How to get CC through LEDs as battery discharges?

[kyle]

Hello,

I've built a simple circuit using 15 amber, 3000mcd, 2.0 forward voltage LEDs wired in parallel to be powered by 2x AA batteries. I figured that I would use NiHM AA and the Vs would be 2.4v. 15~20mA gives me the best brightness. I used 1 2.2ohm 1/4w resistor to limit the current going to paralleled LEDs. Few issues that I found out is that as voltage drops on the batteries the less current flows and LEDs get dim. Also I can't use 2x Alkaline AA, e.g. 2 x 1.62v = 3.24v, since current there is too much for the 2.2ohm resistor, I = 1.24v/2.2ohm = ~0.5A, that's around 0.7w of power dissipation. Since I was using a SPDT switch, I soldered extra 2.2ohm across switch's 1&3 pins giving me 4.4ohm, so I ended up with 2.2ohm/off/4.4ohm modes. That way I use 4.4ohm mode when alkaline AAs are inserted and flip to 2.2ohm mode once their voltage drops.

I have plenty of 4401 NPN and 4403PNP transistors lying around, and only 1 LM324 OPAMP, I would not prefer to use that since I still have to learn about OPAMPs. How could I build a circuit that would provide constant current to 15 LEDs as voltage drops so I could get the same brightness and use up all battery charge? I would like them to use up to 250mA or ~16.7mA each and make it work for battery voltage range of 2.0~3.3v.
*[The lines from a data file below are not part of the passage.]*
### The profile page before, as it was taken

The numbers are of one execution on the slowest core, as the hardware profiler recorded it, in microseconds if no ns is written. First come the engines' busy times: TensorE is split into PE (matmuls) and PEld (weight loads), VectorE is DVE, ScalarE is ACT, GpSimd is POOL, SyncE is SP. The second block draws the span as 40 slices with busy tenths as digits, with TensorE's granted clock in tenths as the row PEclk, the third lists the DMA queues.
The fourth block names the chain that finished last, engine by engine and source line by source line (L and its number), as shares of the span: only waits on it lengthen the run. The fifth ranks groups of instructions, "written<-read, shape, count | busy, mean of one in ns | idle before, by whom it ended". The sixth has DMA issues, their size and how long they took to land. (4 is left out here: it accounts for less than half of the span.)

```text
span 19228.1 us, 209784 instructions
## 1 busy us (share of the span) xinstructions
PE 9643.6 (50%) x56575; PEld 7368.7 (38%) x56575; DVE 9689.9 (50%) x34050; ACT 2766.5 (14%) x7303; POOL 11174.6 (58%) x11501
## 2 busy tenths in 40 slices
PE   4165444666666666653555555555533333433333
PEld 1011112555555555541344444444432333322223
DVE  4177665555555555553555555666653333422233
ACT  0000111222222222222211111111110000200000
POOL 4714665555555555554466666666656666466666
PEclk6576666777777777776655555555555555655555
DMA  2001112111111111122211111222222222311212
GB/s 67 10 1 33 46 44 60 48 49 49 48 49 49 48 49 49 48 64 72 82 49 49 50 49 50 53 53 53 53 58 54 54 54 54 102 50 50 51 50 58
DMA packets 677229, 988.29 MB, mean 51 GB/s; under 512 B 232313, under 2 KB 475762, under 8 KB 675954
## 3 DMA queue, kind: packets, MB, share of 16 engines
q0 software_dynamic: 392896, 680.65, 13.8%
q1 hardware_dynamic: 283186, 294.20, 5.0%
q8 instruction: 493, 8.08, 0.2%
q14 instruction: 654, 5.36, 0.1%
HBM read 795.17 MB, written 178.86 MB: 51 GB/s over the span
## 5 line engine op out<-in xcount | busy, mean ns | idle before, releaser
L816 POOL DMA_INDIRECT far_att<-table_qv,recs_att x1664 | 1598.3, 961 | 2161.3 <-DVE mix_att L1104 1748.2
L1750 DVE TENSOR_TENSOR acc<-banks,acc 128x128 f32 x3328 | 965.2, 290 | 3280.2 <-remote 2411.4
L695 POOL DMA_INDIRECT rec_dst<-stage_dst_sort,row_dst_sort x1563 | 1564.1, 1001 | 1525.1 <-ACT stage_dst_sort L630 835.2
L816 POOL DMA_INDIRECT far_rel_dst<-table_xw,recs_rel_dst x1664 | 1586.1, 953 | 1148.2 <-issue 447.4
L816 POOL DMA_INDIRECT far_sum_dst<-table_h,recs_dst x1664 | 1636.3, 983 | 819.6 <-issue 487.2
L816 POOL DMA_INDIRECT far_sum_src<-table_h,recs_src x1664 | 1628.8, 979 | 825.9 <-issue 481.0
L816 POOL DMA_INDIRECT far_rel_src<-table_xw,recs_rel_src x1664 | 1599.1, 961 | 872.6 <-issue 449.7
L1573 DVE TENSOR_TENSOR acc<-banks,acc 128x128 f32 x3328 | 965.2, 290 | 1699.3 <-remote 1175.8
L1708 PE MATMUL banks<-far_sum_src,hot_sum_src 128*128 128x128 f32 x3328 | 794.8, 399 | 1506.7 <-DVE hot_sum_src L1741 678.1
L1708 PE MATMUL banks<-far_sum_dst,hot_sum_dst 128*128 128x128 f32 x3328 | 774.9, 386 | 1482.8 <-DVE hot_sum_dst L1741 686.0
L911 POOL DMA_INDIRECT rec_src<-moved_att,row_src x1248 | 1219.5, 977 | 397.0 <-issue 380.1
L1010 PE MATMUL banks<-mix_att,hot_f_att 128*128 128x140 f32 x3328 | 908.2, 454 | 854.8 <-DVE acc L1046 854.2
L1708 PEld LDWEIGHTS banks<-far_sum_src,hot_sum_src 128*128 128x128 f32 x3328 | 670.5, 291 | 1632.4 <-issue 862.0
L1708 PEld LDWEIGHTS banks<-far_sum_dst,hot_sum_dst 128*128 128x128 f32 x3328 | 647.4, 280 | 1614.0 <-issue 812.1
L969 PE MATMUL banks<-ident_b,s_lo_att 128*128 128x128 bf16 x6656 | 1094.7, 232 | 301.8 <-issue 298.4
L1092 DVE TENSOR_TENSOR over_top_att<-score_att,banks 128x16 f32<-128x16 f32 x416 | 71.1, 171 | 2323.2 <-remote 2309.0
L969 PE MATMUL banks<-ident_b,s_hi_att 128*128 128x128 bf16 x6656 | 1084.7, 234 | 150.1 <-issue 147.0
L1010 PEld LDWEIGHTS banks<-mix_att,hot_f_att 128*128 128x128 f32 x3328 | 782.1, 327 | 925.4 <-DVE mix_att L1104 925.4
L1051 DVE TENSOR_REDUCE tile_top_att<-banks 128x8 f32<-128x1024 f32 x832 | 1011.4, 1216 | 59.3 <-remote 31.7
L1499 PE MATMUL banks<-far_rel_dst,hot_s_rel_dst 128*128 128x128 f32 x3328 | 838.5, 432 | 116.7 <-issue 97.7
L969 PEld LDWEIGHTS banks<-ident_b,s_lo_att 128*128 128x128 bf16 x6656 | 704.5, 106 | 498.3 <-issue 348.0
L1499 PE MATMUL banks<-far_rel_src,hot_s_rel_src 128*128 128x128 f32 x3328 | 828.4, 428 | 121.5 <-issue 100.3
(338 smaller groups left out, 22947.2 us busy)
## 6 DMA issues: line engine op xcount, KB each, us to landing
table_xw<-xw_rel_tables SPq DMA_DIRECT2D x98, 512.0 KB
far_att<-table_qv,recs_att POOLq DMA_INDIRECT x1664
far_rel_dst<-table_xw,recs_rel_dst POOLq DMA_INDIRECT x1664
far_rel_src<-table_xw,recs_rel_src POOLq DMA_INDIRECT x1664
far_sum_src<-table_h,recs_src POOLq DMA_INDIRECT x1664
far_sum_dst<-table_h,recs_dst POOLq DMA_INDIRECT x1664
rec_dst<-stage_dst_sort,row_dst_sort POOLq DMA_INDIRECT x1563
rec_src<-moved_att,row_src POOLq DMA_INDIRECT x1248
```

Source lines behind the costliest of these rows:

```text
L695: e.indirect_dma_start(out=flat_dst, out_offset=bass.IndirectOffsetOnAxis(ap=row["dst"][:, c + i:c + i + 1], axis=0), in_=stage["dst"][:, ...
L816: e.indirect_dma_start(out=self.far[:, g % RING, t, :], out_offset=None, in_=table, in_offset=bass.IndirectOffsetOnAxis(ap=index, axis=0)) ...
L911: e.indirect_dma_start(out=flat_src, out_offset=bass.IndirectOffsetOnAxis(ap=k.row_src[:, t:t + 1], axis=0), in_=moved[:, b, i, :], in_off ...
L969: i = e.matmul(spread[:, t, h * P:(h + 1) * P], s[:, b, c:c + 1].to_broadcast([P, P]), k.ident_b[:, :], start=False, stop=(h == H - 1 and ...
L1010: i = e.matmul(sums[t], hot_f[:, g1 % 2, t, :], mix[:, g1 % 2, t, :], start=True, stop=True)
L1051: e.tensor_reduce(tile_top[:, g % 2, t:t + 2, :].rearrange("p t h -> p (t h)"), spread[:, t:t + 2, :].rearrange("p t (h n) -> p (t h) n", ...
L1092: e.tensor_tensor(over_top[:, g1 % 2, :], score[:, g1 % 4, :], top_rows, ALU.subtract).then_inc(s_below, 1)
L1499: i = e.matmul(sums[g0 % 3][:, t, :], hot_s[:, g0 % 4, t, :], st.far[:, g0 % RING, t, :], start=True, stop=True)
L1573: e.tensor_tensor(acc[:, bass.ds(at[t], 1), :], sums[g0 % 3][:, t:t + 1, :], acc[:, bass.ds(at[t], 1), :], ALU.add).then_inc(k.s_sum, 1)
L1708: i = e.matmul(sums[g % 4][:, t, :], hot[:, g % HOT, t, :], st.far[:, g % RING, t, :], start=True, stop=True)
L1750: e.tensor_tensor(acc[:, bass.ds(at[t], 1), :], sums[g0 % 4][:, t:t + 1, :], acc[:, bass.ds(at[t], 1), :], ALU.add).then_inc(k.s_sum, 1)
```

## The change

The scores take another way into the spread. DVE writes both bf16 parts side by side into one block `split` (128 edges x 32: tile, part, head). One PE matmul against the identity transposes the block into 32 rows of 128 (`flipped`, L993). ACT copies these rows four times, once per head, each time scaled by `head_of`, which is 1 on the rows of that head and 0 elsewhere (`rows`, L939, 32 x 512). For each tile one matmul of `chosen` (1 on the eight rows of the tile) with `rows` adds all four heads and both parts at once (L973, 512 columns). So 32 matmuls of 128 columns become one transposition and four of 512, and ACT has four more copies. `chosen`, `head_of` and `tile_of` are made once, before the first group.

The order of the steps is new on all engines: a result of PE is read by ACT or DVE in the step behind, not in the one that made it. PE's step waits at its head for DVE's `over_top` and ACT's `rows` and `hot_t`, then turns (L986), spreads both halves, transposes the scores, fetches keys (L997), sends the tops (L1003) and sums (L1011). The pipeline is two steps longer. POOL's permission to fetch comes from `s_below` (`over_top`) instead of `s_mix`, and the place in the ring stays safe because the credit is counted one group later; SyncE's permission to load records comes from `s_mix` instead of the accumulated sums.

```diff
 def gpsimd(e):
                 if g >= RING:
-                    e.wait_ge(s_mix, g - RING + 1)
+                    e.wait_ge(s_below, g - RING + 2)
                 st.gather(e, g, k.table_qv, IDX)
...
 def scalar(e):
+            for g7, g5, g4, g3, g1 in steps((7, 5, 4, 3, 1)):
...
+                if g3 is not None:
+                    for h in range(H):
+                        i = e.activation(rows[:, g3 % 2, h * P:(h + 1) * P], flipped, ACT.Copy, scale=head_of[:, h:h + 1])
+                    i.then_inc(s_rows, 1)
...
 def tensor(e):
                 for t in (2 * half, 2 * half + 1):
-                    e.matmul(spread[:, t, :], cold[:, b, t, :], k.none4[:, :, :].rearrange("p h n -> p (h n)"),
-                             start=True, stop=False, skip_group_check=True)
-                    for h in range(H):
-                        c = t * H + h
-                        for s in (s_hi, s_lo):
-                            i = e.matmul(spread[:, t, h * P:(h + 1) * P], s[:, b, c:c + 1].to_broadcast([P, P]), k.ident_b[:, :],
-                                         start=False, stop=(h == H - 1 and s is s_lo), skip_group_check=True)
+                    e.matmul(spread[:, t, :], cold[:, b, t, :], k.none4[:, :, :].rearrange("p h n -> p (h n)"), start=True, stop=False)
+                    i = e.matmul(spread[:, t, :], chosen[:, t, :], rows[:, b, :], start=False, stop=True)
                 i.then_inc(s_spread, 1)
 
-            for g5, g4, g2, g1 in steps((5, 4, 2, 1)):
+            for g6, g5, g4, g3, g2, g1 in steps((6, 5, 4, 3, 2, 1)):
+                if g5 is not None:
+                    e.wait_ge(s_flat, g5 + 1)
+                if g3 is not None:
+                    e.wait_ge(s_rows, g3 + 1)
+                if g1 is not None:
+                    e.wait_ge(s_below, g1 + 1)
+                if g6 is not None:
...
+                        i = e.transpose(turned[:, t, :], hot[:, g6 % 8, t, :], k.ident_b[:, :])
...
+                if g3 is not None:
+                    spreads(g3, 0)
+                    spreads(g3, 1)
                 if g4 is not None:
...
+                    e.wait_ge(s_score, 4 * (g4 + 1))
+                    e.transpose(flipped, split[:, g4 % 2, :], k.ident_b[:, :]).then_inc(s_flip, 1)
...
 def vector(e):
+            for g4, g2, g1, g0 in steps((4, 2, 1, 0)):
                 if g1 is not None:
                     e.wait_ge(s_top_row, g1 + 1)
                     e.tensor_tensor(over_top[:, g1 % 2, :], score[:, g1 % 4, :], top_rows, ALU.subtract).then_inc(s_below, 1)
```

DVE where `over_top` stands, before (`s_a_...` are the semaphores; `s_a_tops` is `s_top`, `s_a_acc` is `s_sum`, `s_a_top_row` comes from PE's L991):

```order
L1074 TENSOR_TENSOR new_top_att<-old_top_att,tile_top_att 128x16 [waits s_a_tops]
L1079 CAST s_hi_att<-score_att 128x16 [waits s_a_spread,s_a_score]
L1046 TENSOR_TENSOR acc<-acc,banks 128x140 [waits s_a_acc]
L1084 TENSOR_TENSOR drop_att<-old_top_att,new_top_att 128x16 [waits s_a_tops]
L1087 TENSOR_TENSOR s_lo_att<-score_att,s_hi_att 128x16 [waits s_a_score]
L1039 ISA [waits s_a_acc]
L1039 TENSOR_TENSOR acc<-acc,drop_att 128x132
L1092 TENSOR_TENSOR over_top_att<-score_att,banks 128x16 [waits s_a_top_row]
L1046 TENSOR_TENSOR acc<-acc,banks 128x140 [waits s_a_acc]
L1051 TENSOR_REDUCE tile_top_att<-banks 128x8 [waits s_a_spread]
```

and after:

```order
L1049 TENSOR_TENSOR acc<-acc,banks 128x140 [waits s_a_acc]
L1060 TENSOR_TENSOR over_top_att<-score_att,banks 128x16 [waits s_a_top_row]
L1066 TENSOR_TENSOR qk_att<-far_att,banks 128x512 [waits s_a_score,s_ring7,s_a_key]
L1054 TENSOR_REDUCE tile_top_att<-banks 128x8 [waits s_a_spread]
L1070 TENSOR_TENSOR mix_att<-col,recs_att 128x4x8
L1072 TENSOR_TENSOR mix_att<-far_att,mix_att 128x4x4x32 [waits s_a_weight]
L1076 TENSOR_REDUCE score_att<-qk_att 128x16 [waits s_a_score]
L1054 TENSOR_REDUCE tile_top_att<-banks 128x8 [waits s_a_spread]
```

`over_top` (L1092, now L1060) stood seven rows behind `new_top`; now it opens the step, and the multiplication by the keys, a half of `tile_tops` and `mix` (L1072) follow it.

I know that cut-off voltage for most batteries is 0.8v. Would a LED with 2.0 forward voltage get lit by 2x0.8v voltage source?

I was thinking about using NPN BJT to drive those 15 LEDs but as Vs drops so does the current going to the base of transistor  .

Thanks guys, I hope you can help me to build a better desk lamp!
Kyle.

[peter.mitchell]

ideally you'd want a small boost converter with a low voltage minimum input, and then a small switch mode driver too.
Limited components makes things more difficult though.

[amyk]

ideally you'd want a small boost converter with a low voltage minimum input, and then a small switch mode driver too.
Limited components makes things more difficult though.

A boost converter doesn't require much in the way of parts; it's the regulation that takes a lot more components.

[Emil]

You could use an LM317 as a constant current regulator.

If you google "constant current LM317" you will find many examples of this circuit.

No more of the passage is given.